[Stored items from a collection]
* * *

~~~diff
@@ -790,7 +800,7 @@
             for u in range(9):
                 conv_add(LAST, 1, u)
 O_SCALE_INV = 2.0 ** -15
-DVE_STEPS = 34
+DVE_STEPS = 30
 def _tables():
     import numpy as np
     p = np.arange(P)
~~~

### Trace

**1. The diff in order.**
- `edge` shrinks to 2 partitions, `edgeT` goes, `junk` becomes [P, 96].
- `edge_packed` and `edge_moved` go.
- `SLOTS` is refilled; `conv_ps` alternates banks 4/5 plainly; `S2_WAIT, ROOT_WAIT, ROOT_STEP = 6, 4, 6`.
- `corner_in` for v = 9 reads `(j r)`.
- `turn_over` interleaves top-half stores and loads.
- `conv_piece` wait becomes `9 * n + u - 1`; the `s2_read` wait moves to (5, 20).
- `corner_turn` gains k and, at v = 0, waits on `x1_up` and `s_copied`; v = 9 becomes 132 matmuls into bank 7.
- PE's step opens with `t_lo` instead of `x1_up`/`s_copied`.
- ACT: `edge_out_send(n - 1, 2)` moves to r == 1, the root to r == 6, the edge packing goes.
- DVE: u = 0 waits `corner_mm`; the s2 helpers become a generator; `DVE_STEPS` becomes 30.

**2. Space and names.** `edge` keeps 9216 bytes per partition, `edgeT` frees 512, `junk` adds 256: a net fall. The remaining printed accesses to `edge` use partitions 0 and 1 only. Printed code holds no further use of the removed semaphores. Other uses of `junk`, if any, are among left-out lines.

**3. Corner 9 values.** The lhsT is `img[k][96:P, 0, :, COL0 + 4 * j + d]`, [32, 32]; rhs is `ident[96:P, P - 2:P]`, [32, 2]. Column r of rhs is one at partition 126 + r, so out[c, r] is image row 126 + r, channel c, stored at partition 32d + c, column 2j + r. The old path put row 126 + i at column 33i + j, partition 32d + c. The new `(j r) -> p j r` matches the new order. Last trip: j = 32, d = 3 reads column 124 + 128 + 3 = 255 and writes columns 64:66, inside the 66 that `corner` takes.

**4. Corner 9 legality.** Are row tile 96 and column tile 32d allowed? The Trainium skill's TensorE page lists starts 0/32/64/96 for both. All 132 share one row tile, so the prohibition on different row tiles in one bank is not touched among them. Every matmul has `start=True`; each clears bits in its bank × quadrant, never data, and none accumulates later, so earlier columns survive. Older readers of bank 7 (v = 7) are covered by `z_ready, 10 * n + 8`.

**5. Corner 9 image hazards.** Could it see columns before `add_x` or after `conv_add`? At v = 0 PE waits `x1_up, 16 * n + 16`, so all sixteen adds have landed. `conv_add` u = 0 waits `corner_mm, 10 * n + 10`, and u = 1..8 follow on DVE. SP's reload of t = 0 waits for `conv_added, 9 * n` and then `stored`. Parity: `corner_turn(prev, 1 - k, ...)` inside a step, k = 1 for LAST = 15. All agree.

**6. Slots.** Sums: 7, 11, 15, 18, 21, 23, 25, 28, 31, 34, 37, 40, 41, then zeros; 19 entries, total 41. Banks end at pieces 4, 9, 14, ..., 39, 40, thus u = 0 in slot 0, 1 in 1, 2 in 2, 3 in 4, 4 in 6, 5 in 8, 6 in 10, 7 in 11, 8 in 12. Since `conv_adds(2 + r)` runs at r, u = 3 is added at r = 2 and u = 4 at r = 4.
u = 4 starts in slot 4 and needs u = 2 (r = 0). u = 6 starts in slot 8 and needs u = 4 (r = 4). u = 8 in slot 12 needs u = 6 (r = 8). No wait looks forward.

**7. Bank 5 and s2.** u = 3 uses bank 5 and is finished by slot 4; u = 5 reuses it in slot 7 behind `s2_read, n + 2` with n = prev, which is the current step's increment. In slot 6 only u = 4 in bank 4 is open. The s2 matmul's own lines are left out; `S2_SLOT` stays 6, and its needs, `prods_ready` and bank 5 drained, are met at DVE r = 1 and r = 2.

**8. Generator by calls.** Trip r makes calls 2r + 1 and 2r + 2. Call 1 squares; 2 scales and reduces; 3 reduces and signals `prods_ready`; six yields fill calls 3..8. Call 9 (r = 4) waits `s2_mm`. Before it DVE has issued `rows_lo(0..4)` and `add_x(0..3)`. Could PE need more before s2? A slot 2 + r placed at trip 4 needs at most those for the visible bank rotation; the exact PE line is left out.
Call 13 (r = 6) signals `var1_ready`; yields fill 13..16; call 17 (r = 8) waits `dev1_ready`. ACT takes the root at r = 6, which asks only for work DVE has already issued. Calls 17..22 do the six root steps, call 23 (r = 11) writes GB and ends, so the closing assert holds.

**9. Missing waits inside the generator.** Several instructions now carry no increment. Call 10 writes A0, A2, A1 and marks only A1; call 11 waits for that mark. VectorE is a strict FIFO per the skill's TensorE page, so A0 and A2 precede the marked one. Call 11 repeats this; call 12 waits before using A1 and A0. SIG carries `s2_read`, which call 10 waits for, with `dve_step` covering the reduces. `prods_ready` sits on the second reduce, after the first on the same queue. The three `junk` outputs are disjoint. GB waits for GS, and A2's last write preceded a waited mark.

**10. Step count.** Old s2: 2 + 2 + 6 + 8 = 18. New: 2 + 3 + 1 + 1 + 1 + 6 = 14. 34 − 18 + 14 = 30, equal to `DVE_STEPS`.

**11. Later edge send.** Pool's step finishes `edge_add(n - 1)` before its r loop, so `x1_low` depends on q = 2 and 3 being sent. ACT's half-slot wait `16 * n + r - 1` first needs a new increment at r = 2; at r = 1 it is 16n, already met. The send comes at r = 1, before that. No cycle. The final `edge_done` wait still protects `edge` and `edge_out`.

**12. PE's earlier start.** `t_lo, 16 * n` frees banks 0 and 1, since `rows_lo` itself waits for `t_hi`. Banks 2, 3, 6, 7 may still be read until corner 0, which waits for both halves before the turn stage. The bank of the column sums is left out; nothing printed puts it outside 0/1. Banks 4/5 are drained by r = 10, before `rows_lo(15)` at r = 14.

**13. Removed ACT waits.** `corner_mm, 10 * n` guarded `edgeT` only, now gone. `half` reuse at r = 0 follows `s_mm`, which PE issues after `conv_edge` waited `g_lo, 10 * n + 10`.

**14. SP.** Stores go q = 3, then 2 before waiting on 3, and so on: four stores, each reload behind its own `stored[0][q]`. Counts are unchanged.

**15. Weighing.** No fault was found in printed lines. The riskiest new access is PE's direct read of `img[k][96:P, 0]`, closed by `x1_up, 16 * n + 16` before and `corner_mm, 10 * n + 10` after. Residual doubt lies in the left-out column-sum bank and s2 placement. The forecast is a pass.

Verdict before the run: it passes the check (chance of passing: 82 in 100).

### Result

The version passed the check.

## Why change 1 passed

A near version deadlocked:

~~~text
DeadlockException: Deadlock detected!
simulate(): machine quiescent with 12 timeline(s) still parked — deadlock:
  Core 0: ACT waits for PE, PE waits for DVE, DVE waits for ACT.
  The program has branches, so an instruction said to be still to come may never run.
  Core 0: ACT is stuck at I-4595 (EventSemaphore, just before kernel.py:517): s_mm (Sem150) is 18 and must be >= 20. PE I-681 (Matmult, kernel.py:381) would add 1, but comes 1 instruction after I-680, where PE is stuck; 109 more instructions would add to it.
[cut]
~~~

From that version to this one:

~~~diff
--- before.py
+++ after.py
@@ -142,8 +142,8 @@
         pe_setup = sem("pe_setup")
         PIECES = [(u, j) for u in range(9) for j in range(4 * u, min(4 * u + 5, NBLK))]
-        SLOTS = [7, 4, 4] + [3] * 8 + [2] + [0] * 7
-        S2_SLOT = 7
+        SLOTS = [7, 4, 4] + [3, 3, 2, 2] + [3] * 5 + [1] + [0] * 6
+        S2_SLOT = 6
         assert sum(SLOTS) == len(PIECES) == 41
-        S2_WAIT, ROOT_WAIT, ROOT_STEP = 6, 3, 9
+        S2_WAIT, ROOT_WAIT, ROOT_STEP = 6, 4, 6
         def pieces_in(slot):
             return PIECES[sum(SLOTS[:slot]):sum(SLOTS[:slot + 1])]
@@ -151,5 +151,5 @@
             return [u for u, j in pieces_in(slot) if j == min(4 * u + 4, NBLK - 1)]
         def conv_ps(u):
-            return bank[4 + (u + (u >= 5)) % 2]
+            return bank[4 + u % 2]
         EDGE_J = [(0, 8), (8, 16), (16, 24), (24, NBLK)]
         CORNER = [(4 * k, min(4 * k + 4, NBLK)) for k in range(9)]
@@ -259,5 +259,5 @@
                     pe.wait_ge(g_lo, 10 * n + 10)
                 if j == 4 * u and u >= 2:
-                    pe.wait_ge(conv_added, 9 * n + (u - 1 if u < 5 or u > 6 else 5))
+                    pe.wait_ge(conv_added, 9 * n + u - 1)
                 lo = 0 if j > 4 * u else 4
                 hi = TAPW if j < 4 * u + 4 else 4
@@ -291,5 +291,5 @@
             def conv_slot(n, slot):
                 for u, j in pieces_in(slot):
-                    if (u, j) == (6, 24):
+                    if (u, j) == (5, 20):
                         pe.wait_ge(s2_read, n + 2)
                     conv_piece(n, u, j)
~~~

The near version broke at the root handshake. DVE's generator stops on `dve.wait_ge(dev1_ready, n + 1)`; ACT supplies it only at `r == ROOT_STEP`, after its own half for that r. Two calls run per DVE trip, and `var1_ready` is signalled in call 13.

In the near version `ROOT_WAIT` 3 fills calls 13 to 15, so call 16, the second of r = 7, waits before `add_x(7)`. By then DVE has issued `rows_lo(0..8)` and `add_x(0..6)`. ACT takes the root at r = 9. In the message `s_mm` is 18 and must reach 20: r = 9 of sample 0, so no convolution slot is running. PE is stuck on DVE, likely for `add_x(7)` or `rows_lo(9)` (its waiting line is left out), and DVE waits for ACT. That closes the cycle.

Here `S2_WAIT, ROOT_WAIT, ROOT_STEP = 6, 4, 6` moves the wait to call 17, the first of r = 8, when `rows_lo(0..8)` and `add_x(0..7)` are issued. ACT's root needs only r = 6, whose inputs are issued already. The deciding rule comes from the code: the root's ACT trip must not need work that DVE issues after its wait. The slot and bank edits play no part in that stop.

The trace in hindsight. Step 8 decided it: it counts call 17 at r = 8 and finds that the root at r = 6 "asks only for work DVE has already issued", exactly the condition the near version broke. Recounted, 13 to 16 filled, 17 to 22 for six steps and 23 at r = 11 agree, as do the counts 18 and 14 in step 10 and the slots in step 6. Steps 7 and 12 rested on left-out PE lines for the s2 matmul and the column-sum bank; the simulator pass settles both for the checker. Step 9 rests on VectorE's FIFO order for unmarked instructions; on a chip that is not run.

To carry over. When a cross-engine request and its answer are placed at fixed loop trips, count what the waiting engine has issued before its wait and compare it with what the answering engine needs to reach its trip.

* * *

Check the entries above for the word "goes" and copy every line where it turns up.

> _OUTPUT BELOW_:
- `edge` shrinks to 2 partitions, `edgeT` goes, `junk` becomes [P, 96].
- ACT: `edge_out_send(n - 1, 2)` moves to r == 1, the root to r == 6, the edge packing goes.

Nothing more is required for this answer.